公益社団法人有機合成化学協会 SSOCJ - The Society of Synthetic Organic Chemistry, Japan

豊かな明日を創る有機合成

巻頭言

有機合成の化学情報学
藤田 眞作


 現在,化学情報学(および数理有機化学)に力点をおいて研究しているが,私の研究歴の出発点は,有機合成化学にある(野崎一教授,野依良治教授(当時助手),故高谷秀正教授(当時大学院生)のご指導のもとに,卒業研究を始めた1960年代後半を懐かしく思い出す)。

 化学情報学の分野に足を踏み入れたのは,有機合成化学協会誌の編集委員(1979-1982)をしたのがきっかけである。いまでも連綿と続いている「新しい合成」の欄について,当時は反応の分類の項目がなかった。この欄を切り抜いてカード化[当時のデータベースは,カード化したものをファイル(コンピューターのファイルでなくて物理的ファイルである)に保存していたものだったので,この言葉にも懐かしい響きがある]する際にインデックスになるようなキーワードをつけることを編集委員会で決定し,キーワードの選定作業を私が行うことになった。その成果は,現在も「新しい合成」の枠の右上で,引き続いて機能している。

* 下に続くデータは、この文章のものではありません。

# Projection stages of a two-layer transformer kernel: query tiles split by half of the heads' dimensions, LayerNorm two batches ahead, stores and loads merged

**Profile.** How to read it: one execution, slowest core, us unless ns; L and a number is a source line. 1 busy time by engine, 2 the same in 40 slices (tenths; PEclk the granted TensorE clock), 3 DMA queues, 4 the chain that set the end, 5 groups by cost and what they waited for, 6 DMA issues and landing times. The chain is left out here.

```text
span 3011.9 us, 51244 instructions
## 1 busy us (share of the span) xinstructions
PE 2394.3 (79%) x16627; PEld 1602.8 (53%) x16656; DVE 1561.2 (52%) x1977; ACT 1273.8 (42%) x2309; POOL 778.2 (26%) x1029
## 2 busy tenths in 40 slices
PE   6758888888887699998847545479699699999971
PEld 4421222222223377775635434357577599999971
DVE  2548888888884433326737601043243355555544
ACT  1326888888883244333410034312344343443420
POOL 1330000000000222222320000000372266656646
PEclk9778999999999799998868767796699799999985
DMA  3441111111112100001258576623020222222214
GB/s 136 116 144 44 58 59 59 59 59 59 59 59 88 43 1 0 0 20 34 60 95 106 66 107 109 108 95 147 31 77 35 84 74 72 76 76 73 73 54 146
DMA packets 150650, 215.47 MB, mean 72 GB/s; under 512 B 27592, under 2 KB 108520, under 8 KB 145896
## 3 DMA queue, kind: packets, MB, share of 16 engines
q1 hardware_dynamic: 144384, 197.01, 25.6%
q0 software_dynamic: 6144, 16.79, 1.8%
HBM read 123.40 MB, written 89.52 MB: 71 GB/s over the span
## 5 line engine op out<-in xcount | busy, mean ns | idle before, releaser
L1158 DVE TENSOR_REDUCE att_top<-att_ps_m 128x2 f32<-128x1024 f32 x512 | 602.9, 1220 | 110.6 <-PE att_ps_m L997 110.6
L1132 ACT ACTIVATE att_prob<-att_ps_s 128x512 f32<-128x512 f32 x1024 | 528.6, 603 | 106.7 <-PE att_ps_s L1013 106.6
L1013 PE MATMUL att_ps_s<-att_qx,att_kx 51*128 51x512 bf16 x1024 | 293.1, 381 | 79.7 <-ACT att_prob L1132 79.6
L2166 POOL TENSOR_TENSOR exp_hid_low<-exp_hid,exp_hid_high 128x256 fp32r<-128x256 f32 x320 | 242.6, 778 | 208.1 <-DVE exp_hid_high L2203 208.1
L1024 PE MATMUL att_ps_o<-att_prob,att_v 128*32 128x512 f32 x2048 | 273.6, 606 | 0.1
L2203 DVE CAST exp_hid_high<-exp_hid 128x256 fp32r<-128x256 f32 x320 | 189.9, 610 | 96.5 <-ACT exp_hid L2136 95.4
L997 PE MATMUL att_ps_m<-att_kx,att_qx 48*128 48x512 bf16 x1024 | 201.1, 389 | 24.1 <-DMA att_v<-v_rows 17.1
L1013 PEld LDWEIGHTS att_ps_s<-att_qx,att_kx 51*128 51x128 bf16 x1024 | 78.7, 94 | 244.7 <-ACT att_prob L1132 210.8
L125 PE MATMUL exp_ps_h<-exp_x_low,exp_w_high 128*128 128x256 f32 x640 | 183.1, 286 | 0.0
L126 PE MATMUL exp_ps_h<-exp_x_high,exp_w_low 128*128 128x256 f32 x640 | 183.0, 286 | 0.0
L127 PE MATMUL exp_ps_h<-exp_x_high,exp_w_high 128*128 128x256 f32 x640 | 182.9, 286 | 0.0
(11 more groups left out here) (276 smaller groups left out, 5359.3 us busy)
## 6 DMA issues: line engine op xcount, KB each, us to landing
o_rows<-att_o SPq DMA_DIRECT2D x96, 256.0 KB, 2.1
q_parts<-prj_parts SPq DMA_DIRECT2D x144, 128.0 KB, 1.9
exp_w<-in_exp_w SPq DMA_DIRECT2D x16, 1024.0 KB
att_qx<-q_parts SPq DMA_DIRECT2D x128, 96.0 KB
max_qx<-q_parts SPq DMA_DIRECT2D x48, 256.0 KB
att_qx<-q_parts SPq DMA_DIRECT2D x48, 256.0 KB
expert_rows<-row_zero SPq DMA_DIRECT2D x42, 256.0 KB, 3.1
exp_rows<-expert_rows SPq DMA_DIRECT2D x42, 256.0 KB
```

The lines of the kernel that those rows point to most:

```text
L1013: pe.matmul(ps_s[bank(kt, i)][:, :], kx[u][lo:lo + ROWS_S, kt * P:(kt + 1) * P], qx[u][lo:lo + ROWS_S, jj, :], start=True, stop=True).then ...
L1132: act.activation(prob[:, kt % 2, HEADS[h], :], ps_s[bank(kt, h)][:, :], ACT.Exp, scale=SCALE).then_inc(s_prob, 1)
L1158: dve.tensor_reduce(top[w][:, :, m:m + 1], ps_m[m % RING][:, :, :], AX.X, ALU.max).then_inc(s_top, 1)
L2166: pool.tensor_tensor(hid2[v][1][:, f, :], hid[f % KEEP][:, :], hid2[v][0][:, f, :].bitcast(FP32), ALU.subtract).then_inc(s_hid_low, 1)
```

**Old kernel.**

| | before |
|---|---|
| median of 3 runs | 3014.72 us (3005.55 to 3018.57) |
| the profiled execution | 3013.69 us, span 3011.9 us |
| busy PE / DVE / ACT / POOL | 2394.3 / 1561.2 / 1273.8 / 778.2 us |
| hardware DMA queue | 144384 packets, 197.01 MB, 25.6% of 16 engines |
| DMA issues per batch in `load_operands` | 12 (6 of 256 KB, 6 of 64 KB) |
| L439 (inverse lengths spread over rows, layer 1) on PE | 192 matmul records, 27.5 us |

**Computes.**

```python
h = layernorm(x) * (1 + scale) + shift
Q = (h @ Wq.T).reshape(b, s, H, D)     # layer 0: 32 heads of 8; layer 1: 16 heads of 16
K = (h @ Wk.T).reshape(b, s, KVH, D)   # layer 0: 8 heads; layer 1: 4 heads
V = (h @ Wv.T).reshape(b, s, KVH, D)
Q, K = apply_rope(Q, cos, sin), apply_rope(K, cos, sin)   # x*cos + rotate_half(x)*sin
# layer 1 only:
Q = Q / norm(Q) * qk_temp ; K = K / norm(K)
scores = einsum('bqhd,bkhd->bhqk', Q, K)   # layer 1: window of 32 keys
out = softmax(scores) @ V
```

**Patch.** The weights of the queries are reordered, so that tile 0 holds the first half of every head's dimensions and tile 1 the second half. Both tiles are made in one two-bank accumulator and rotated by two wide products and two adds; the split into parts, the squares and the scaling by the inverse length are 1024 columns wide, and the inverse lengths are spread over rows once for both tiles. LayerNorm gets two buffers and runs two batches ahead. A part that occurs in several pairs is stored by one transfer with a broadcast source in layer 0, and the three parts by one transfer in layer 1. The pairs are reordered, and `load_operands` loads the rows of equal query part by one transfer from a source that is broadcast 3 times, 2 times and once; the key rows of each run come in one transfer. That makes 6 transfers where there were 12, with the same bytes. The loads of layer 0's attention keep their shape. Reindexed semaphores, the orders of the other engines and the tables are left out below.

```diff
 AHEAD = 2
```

 かなり苦労をしてキーワードを選定したが,有機反応をキーワードと反応スキームだけで表現するのは,情報に抜けがでてくるという感じがぬぐいきれなかった。ちょうどインスタントカラー写真用色素放出剤の開発研究が一段落したので,その本業とは別に,有機反応の表現という基本的な問題を考えはじめた。ほどなく,虚遷移構造(imaginary transition structures)の着想をえて,これをもとに有機反応のデータベース化を中心とする新しい職場をつくることにした(当時所属していた富士フイルム足柄研究所の上層部の英断に感謝したい)。

 しかしながら,虚遷移構造概念については,世の中の反応はかんばしくなく,有機化学者からは「当たり前のことじゃないか」という批判を受け,多くの場合「有機反応データベースシステムの開発」という技術的なレベルでのみ理解されていたことは残念であった。多少,後知恵になるけれども,虚遷移構造とその部分構造の両方に,化学的な意味(それぞれ,個別の反応と反応タイプ)があることを明確に示したことこそ重要であると,今では考えている。いいかえれば,虚遷移構造の提案は,反応の体系的分類学の基礎を確立したという意義をもつ。この点に関しては,ケクレの構造(個別の化合物)と部分構造(化合物タイプ)が両方ともに化学的な意味をもつことによって,化合物の体系的分類学の基礎となっていることに対比できる。大学の定年も近くなったので,虚遷移構造概念について,書物のかたちにまとめて,その有用性と意義とを書き留めておきたいと思った。幸い科研費の補助金をえて,「Computer-Oriented Representation of Organic Reactions」と題するモノグラフを刊行できたのは望外の成果であった(本誌,60,136(2002)に好意的な書評がある。参照されたい)。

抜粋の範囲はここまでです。